深度传感器2801用于获取景物的深度信息。在一些实施例中,深度传感器可以设置于摄像模组291。压力传感器2802用于感受压力信号,可以将压力信号转换成电信号。
陀螺仪传感器2803可以用于确定电子设备200的运动姿态。在一些实施例中,陀螺仪传感器可以用于收集采集设备在采集原始视频时对应的运动数据,即可以通过陀螺仪传感器2803确定电子设备200围绕三个轴(即,x,y和z轴)的角速度,并且以该角速度作为当前视频帧对应的运动数据。示例性的,在拍摄视频时,可以以摄像头对应的图像映射矩阵为第一帧视频对应的原始坐标映射矩阵,然后根据陀螺仪在每一帧视频时的运动数据与第一帧视频的运动数据的变化计算出原始坐标矩阵的偏移,进而得到第一帧以后每一帧视频的原始坐标矩阵,在一定程度上实现防抖。
气压传感器2804用于测量气压,电子设备200可以通过气压传感器2804测得的气压值计算海拔高度,辅助定位和导航。磁传感器2805包括霍尔传感器,电子设备200可以利用磁传感器2805检测翻盖皮套的开合。
加速度传感器2806可检测电子设备200在各个方向上(一般为三轴)加速度的大小,当电子设备200静止时可检测出重力的大小及方向,还可以用于识别电子设备姿态,因此在一些实施例中,也可以用于收集采集设备在采集原始视频时对应的运动数据。
按键294包括开机键,音量键等。马达293可以产生振动提示。马达293可以用于来电振动提示,也可以用于触摸振动反馈。指示器292可以是指示灯,可以用于指示充电状态,电量变化,也可以用于指示消息,未接来电,通知等。SIM卡接口295用于连接SIM卡。
下面对本公开示例性实施方式的视频处理方法和视频处理装置进行具体说明。
图3示出了本示例性实施方式中一种视频处理方法的流程,包括以下步骤S310至S330:
在步骤S310中,获取原始视频和采集原始视频时采集设备对应的运动数据,并对原始视频进行插帧处理,以获得原始视频对应的插帧视频。

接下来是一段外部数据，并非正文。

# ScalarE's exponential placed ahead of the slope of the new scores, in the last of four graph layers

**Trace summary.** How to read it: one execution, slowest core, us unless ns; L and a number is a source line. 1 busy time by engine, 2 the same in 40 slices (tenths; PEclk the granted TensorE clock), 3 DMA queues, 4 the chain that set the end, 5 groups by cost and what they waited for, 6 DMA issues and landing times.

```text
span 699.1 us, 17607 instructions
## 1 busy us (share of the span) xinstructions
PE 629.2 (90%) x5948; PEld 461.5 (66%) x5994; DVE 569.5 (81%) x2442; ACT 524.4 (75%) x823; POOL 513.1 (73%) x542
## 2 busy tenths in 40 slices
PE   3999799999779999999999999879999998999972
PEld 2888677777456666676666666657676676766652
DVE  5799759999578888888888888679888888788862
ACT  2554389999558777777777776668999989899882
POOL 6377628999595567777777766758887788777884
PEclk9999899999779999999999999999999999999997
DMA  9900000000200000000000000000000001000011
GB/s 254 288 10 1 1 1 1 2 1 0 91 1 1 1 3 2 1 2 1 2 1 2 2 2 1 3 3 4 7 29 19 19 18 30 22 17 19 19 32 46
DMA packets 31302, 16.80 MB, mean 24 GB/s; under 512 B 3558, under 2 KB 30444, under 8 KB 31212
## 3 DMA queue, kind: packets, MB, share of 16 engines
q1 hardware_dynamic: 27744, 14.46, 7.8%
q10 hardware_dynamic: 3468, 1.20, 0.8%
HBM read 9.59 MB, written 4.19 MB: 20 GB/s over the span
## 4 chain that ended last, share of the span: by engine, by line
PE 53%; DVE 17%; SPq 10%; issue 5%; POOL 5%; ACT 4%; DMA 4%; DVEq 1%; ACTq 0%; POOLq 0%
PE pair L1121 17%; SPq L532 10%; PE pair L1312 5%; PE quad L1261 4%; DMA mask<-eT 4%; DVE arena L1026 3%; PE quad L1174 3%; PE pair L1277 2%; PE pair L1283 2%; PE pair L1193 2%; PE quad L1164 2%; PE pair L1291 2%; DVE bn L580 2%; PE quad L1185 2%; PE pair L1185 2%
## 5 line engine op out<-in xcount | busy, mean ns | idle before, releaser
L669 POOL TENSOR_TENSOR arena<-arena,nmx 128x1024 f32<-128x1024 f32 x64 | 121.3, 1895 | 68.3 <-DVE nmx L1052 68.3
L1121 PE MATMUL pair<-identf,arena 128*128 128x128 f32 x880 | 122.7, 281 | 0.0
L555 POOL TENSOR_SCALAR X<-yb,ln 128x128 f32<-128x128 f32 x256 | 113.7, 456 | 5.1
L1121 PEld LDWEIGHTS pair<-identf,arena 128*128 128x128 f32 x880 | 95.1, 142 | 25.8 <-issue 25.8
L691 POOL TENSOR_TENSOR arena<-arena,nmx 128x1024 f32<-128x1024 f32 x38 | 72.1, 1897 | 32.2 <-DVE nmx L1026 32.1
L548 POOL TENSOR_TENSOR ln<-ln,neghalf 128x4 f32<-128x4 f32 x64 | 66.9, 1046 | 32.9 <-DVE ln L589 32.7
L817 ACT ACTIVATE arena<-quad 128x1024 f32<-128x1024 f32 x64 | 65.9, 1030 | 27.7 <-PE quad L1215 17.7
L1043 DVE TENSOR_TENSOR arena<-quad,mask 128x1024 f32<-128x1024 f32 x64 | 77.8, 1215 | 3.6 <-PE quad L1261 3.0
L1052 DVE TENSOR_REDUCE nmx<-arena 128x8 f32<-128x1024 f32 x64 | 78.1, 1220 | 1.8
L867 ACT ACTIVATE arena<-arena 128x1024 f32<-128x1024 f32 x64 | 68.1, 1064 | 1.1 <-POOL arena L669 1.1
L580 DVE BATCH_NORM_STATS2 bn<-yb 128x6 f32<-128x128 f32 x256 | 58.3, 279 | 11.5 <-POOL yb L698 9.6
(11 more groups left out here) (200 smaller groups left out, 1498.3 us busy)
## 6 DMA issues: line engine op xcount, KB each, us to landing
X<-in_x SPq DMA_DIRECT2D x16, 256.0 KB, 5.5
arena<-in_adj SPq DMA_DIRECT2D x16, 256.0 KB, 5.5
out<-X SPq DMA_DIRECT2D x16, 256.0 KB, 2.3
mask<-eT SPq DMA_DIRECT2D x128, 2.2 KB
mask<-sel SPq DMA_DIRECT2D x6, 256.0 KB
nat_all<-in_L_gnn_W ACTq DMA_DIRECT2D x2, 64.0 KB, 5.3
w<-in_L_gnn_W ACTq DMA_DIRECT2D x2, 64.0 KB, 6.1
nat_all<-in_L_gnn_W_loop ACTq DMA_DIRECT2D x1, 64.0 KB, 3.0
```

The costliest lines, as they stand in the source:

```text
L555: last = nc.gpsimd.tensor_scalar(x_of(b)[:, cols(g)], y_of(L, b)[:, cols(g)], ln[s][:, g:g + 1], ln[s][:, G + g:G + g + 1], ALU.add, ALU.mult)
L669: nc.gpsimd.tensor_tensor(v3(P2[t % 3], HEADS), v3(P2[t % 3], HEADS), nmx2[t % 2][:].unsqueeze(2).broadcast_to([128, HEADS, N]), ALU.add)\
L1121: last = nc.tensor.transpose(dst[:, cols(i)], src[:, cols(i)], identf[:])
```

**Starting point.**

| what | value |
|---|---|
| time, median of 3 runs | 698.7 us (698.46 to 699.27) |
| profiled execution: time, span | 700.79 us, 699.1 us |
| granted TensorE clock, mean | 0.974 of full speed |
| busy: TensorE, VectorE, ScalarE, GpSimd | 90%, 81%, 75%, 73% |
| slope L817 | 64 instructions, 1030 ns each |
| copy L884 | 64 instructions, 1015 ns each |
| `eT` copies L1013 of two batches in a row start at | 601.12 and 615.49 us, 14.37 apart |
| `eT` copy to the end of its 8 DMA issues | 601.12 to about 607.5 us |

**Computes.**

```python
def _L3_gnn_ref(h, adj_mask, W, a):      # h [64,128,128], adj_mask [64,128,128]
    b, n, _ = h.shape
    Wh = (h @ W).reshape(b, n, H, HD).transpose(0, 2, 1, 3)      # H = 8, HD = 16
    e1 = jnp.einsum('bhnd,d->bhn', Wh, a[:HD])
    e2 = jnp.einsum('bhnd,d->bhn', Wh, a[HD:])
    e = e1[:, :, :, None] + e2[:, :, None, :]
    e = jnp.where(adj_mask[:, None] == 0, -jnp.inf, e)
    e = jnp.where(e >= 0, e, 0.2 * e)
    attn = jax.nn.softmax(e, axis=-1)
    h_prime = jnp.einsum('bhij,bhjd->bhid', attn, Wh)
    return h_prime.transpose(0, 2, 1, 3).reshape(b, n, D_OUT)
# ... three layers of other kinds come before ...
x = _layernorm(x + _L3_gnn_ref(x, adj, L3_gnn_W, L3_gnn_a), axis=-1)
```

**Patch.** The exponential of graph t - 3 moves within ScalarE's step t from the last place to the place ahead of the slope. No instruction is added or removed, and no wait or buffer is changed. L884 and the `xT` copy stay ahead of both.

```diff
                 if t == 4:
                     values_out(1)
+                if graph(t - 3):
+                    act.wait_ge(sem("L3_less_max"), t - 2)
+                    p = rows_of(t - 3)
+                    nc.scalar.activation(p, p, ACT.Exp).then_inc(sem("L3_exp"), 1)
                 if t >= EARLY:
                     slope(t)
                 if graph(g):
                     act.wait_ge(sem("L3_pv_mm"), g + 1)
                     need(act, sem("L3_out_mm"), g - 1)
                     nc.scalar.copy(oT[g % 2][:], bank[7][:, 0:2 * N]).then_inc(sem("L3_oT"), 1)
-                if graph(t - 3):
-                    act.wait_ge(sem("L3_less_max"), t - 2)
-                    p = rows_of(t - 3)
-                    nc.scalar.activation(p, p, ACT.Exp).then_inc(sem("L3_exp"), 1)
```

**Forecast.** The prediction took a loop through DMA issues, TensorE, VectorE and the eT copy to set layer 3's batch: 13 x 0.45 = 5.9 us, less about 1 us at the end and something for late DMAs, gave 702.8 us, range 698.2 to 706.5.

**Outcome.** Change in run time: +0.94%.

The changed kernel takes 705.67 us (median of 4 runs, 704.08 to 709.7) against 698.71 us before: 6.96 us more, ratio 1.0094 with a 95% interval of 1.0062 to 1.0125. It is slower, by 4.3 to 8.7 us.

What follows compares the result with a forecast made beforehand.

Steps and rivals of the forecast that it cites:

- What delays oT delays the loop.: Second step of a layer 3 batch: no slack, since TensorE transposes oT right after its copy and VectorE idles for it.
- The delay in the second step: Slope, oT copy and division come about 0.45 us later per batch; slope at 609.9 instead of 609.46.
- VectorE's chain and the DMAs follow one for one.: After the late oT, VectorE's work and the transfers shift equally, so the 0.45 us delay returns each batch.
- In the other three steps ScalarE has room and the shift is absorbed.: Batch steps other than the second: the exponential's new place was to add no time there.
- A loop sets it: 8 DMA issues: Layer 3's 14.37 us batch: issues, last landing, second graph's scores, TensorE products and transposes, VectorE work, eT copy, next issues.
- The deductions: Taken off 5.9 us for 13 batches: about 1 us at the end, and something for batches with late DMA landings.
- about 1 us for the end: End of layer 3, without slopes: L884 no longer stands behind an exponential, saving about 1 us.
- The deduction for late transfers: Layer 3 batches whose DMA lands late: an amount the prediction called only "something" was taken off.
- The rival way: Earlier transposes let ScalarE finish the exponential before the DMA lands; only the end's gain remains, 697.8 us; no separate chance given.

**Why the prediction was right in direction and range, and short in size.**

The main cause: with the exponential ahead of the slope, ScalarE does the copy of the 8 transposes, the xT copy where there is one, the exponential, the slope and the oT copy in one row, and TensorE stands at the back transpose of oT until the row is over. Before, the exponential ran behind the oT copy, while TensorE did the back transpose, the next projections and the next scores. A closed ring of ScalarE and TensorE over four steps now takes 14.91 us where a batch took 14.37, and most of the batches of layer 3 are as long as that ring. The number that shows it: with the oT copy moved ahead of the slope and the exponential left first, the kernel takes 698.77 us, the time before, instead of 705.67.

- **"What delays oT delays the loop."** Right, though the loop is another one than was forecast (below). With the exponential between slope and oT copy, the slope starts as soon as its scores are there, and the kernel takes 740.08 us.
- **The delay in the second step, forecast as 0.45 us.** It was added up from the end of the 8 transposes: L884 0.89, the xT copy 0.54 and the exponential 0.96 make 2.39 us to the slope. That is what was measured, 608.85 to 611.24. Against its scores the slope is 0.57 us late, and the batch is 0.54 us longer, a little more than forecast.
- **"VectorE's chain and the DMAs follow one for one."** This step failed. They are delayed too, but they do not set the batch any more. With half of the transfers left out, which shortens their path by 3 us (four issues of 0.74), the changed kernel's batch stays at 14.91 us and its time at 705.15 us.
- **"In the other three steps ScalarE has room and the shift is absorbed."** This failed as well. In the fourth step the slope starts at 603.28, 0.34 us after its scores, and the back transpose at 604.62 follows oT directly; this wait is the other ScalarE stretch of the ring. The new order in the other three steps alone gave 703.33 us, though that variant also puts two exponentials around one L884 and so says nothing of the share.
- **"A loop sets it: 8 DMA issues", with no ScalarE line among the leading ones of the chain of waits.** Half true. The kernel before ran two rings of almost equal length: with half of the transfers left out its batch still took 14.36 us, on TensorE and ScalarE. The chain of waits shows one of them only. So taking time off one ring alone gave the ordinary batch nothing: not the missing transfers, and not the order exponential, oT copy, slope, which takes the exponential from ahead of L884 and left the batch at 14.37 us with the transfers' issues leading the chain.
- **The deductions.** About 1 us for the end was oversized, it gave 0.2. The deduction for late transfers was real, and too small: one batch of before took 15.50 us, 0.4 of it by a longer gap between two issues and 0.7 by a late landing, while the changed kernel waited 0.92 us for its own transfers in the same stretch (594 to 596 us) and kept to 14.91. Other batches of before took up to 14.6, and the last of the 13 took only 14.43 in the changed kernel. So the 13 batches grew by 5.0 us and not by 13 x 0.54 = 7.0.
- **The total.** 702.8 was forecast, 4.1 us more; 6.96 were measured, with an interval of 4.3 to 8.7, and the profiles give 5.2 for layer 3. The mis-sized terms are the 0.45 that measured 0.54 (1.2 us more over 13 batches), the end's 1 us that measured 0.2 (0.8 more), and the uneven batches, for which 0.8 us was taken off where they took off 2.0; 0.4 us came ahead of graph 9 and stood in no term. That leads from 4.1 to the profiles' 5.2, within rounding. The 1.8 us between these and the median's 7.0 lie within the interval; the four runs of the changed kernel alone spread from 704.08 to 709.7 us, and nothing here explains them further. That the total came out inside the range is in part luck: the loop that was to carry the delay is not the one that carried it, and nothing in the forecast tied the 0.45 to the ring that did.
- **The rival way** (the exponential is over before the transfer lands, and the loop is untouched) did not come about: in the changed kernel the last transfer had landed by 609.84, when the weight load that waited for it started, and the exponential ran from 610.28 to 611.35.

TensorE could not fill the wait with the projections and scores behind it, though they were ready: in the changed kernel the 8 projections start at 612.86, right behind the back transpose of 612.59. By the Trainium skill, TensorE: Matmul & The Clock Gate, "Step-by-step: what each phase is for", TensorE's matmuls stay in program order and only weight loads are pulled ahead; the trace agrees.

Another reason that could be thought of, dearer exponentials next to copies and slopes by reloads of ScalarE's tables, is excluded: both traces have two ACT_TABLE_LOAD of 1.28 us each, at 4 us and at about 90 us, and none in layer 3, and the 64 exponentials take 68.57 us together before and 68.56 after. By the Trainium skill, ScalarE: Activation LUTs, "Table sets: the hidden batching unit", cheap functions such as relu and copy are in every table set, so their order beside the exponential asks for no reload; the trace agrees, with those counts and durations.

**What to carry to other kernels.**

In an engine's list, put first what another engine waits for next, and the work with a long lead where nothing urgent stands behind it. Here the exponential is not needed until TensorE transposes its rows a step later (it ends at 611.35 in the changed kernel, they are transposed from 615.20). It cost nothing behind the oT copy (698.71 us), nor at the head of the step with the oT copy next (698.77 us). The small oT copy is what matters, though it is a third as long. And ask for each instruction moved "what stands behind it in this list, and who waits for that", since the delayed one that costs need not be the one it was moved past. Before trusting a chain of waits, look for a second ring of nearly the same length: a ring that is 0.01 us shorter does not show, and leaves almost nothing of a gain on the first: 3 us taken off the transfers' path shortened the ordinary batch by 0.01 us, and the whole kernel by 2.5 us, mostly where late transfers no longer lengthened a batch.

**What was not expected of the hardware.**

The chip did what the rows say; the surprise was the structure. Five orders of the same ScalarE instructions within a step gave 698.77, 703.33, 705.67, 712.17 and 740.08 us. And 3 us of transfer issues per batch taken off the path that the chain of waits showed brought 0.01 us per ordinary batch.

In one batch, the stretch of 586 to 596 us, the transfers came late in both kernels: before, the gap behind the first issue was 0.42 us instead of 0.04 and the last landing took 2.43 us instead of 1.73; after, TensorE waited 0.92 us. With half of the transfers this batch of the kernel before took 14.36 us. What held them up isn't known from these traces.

其中,运动数据可以是采集设备在拍摄原始视频时,采集设备上设置的陀螺仪、加速度传感器等装置获取到的反映采集设备在当前状态下的位姿、加速度等运动状态的运动数据。例如,在通过手机进行视频拍摄时,运动数据可以是手机中陀螺仪收集到的手机位姿或者手机放置的角度等数据。
其中,插帧处理是指通过一定规则在原始视频中的两个原始视频帧之间插入一系列中间帧的过程。在获取到原始视频后,可以在原始视频中确定两帧作为原始视频帧,并在这两帧原始视频帧之间插入一定数量的中间帧。此外,可以在视频中同时抽取多个原始视频帧对,并针对每对进行插帧处理。在插帧处理结束后,将原始视频帧和插帧得到的插值视频帧按照时间先后顺序排序,作为原始视频对应的插帧视频。
在一示例性实施例中,对原始视频进行插帧处理,可以包括:在原始视频中抽取至少一对原始视频帧对,根据预设插帧规则确定对原始视频帧对进行插帧的插帧时间相位,并根据插帧时间相位对各原始视频帧对进行插帧处理。
其中,在原始视频中抽取原始视频帧对时,可以根据任意规则进行抽取,抽取得到的原始视频帧对可以是原始视频中相邻的两帧原始视频帧,也可以是原始视频中没有邻近关系的任意两帧原始视频帧。在进行插帧时,采用的预设插帧规则可以是任意插帧规则,即插帧的时间相位和插帧的数量等插帧的参数均可以自定义,本公开对此不做特殊限定。
其中,时间相位指将两个原始视频帧之间的时间间隔等间距划分为N份,每一份为一个时间相位。举例而言,若将两个原始视频帧之间的时间间隔即为1,则0.5时间相位的插值视频帧与两个原始视频帧之间的时间差相等;0.3时间相位的插值视频帧与两个原始视频帧之间的时间差之比为3:7。
通过对原始视频中的至少一对原始视频帧对进行插帧,可以提高视频的帧率,进而更细致的表现视频中各人物、物体等对象的运动状态。
进一步的,在另一示例性实施例中,由于在拍摄时有可能出现特殊情况造成视频抖动较大,例如手持拍摄时发生碰撞等原因,此时可能需要对抖动较大的视频进行特定处理。 因此,预设插帧规则可以至少包括等时间相位规则,此时,参照图4所示,在原始视频中抽取至少一对原始视频帧对,根据预设插帧规则确定对原始视频帧对进行插帧的插帧时间相位,并根据插帧时间相位对各原始视频帧对进行插帧处理,可以包括以下步骤S410至S440:
在步骤S410中,在原始视频中任意抽取至少一对原始视频帧对,原始视频帧对包括第一原始视频帧和第二原始视频帧。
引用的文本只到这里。